The effect of vitamin K2 on bone metabolism in aged female rats

Reactive oxygen species (ROS) may contribute to aging and osteoporosis resulting from marked decreases in plasma antioxidants in aged osteoporotic women. On the other hand, high-dose vitamin K₂ (menaquinone-4: menatrenone, MK-4) supplementation has been reported to reduce ovariectomy-induced bone loss in rats and to decrease osteoporotic fracture in postmenopausal women. However, the mechanism by which vitamin K₂ prevents osteoporosis is unclear. Recently, vitamin K₂ has been suggested to preserve antioxidant activity as a novel function. Therefore, we investigated the effect of vitamin K₂ on the osteoporosis of aged rats by evaluating the relationships between serum antioxidant levels and bone metabolism.

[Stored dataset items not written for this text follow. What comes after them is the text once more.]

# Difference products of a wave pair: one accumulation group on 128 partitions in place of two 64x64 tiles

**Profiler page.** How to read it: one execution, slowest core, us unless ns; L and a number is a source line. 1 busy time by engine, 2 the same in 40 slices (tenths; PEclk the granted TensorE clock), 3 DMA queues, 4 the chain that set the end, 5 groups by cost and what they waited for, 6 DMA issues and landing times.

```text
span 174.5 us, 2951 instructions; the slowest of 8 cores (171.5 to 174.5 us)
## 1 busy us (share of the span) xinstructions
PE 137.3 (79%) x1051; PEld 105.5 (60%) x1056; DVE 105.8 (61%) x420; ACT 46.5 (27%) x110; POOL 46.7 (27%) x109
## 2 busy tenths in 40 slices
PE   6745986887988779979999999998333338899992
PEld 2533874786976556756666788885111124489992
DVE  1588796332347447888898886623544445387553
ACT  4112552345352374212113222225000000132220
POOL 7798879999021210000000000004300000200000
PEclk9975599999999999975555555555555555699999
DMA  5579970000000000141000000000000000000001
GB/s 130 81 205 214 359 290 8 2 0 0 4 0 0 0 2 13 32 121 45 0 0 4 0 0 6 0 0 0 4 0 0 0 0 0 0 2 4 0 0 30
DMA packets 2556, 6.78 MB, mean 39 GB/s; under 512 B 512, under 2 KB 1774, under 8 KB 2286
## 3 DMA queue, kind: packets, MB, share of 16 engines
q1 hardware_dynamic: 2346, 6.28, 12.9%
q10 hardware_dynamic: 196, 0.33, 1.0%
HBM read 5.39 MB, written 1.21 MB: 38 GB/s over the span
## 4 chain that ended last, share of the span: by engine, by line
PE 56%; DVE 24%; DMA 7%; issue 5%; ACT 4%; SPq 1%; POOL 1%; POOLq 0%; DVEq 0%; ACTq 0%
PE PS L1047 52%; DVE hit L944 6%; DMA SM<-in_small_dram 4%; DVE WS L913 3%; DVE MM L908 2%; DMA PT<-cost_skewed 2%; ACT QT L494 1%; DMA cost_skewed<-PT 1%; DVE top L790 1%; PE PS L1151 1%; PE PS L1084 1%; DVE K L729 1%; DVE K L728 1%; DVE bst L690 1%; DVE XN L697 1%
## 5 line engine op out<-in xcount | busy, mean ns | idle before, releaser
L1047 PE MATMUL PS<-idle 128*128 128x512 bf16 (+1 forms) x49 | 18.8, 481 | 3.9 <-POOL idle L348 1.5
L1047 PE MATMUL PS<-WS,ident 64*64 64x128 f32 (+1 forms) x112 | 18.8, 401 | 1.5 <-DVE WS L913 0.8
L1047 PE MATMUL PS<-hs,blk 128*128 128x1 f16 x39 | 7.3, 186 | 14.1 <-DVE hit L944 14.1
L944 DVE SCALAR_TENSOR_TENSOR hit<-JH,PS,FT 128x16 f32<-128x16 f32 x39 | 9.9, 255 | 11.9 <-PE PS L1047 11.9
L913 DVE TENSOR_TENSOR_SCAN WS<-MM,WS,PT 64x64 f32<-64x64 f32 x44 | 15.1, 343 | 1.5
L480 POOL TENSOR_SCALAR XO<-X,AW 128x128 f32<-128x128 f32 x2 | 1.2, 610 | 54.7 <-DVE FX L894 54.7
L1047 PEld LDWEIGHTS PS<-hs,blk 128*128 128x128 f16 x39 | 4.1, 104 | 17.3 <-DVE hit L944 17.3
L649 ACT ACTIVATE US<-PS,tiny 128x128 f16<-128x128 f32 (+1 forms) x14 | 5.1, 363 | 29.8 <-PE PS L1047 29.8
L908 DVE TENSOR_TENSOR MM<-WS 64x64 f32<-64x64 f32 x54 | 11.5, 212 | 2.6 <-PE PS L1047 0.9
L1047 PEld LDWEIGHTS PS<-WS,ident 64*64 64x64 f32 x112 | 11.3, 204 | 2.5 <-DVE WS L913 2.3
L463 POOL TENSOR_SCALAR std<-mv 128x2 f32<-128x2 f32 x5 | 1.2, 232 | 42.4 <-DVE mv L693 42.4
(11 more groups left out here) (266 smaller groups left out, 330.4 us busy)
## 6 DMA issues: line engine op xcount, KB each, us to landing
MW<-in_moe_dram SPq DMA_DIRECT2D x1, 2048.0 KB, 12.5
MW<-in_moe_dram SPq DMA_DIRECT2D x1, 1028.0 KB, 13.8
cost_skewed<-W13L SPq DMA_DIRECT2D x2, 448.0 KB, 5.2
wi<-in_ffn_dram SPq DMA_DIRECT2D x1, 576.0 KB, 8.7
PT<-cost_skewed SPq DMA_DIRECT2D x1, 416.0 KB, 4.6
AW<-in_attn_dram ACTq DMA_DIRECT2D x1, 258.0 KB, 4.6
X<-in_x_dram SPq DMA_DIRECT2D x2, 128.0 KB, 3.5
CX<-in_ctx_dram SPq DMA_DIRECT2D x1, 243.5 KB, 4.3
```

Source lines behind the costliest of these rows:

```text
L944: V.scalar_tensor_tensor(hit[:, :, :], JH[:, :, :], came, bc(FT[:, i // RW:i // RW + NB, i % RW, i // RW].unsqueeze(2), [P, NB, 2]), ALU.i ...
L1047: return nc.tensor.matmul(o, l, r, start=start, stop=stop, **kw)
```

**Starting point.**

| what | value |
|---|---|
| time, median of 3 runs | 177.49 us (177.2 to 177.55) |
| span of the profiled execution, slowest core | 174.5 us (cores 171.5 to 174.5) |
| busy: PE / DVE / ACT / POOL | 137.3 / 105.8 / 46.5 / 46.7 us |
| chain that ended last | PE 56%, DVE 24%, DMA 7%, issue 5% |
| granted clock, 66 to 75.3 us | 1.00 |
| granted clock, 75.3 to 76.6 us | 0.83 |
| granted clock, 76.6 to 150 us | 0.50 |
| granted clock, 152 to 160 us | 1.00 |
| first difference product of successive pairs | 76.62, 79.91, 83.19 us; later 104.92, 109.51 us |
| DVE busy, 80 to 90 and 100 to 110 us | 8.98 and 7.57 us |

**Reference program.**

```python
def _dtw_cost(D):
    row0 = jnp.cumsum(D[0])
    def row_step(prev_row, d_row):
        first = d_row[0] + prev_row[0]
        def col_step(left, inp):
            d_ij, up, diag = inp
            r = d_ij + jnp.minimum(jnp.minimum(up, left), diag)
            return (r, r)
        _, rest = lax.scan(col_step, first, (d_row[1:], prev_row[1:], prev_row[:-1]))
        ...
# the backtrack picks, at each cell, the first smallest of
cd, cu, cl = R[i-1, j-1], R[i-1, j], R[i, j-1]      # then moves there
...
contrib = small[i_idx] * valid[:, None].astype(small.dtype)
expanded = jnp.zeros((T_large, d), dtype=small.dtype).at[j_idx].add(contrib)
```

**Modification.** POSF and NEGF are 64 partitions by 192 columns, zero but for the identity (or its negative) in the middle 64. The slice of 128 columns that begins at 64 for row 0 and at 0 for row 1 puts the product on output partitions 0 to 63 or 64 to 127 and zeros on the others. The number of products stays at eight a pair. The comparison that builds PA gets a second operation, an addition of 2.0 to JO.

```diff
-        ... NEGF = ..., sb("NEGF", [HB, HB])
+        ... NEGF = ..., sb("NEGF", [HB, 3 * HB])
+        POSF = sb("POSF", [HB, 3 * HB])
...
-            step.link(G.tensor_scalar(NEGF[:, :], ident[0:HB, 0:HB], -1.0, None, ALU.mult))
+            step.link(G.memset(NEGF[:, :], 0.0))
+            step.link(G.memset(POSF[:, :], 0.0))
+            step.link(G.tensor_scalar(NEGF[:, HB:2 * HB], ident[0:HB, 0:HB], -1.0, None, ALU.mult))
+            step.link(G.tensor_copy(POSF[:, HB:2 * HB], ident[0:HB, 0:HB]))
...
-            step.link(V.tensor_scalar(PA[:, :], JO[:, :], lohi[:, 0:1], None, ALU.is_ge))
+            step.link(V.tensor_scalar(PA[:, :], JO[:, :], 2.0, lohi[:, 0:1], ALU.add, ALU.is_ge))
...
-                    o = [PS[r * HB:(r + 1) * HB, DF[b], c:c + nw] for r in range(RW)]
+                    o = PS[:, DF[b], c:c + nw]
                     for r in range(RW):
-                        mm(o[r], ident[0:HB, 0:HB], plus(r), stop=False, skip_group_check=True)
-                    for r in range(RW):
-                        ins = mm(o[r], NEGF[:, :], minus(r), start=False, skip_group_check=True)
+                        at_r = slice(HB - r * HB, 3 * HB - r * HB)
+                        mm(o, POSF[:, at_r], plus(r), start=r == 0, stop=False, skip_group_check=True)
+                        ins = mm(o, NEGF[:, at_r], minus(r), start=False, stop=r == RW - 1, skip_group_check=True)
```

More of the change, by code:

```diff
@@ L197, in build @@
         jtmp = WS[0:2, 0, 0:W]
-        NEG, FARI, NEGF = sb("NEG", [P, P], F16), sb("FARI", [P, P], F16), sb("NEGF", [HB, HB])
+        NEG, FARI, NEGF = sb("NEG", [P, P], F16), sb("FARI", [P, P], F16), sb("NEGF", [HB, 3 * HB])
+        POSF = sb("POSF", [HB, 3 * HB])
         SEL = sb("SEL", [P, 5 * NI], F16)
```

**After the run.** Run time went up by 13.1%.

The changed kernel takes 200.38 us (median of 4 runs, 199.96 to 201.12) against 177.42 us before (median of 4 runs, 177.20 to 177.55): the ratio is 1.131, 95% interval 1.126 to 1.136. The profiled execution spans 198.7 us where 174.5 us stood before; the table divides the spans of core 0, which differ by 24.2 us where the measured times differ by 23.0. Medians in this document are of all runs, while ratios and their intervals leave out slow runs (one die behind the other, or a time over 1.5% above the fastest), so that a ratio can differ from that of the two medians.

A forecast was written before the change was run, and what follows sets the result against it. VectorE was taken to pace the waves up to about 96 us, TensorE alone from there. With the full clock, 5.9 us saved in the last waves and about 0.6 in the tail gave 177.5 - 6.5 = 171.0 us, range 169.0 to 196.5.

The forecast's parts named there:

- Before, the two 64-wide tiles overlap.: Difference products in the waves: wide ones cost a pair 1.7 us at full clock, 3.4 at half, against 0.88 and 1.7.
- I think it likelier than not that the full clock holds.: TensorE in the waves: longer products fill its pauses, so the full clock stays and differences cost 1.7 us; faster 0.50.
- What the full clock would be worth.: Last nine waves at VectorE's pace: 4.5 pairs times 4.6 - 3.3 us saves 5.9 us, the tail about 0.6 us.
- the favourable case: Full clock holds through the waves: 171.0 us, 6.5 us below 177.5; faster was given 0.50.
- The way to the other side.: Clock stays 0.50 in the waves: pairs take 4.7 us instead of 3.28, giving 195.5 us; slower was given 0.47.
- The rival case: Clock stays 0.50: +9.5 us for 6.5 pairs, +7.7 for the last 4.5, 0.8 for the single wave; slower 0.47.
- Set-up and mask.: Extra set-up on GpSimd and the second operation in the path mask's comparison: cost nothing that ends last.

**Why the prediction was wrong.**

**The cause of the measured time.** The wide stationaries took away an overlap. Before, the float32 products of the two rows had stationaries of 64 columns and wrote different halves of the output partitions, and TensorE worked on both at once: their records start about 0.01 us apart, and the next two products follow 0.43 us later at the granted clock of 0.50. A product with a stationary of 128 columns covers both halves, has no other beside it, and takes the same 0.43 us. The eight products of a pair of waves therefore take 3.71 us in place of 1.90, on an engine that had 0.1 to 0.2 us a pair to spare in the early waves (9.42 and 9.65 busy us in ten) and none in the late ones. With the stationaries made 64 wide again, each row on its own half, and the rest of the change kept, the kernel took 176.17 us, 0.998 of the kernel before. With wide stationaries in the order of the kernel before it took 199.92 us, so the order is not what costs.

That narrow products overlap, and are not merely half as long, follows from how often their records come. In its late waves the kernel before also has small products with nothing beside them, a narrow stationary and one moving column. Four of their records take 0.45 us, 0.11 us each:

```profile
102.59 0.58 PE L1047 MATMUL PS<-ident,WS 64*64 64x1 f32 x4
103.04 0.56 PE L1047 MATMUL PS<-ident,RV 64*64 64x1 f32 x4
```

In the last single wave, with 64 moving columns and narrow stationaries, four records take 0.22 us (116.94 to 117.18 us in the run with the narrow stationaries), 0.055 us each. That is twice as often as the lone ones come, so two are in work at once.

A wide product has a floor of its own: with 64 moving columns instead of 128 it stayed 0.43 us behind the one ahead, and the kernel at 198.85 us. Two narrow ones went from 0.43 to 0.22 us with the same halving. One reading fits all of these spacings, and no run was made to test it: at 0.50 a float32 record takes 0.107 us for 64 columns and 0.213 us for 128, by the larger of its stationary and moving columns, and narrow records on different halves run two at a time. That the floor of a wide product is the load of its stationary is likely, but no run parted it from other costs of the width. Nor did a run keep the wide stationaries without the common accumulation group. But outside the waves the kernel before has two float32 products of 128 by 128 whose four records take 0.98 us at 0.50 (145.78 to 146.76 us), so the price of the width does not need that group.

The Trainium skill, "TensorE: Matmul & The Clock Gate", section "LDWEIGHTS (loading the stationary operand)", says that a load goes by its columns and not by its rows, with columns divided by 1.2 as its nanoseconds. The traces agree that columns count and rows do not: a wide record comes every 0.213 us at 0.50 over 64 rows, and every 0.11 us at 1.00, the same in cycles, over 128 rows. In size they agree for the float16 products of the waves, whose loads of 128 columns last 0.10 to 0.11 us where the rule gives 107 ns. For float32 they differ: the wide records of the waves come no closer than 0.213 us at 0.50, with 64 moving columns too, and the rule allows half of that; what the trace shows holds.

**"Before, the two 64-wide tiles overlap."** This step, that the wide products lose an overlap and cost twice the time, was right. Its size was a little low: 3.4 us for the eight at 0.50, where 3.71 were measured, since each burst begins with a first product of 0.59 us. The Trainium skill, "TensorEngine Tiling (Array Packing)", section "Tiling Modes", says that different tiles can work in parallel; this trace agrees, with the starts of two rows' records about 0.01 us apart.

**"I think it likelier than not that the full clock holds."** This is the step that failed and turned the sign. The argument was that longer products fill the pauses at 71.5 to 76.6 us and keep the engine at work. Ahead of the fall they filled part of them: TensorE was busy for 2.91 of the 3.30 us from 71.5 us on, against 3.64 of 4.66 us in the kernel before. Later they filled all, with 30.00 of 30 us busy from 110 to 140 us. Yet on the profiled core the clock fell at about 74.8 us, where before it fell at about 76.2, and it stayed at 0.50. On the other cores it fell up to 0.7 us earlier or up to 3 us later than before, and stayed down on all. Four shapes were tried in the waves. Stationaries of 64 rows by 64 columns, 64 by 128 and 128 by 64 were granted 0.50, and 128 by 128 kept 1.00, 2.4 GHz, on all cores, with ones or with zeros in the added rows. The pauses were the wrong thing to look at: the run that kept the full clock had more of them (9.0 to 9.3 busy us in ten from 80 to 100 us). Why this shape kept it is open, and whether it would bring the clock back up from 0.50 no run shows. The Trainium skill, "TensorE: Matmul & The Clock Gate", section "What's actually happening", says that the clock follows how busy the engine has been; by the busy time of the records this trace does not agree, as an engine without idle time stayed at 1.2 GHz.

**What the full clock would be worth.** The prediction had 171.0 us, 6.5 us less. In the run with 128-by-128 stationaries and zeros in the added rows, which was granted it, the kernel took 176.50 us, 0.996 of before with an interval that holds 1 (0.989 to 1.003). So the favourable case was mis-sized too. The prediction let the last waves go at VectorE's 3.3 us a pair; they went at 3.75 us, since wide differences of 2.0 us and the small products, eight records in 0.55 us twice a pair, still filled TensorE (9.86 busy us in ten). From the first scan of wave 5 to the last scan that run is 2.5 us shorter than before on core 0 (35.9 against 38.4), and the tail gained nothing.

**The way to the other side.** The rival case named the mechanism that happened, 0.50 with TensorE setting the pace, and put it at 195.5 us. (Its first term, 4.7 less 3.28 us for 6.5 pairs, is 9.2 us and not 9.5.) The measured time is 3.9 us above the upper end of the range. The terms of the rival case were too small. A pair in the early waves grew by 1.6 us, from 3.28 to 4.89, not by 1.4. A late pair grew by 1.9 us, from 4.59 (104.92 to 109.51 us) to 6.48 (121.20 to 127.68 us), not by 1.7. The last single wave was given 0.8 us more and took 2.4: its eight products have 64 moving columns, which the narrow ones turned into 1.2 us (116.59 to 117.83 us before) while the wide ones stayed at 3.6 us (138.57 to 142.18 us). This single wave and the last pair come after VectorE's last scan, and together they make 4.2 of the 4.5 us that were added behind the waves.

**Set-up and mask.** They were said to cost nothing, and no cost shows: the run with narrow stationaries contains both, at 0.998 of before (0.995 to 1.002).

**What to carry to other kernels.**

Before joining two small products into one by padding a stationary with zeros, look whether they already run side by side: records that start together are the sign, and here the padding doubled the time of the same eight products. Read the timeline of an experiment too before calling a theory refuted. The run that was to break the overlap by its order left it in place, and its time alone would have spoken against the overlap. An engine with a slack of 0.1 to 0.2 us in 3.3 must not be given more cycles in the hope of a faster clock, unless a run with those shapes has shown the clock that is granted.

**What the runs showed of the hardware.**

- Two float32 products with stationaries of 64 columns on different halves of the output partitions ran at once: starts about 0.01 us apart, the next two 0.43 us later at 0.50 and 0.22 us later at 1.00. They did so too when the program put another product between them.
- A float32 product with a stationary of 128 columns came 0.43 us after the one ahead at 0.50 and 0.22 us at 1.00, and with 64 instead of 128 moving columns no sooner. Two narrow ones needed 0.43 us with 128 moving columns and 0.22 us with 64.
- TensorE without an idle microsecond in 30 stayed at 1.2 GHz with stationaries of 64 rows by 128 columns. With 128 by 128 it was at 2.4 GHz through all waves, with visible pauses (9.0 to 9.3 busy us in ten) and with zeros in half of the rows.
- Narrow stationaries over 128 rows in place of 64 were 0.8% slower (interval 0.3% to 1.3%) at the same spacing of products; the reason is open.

Aged female rats exhibited significantly lower serum alkaline phosphatase activity and osteocalcin level, together with lower serum levels of antioxidants such as 17-estradiol, macrophage migration inhibitory factor (MIF) and glutathione peroxidase (GPx) activity, as compared with young female rats. On the other hand, vitamin K₂ supplementation (500 mg/kg, food intake) for 98 days led to a significantly increased serum vitamin K₂ level (3,045±915 ng/ml in the vitamin K₂ supplemented group vs. 4.6±3.4 ng/ml in the control diet group; P <0.0001) with increased serum alkaline phosphatase activity and MIF level ( P <0.05). Unexpectedly, however, it failed to increase the serum level of antioxidants such as GPx. Nor did it affect bone metabolism markers such as oteocalcin and osteopontin, which were significantly lower than in the young female rats ( P <0.05). Finally, the histomorphometric properties of the proximal tibia in the femur were not altered by vitamin K₂. These results suggest that high-dose vitamin K₂ supplementation neither improves lowered antioxidant levels nor stimulates bone formation in aged rats.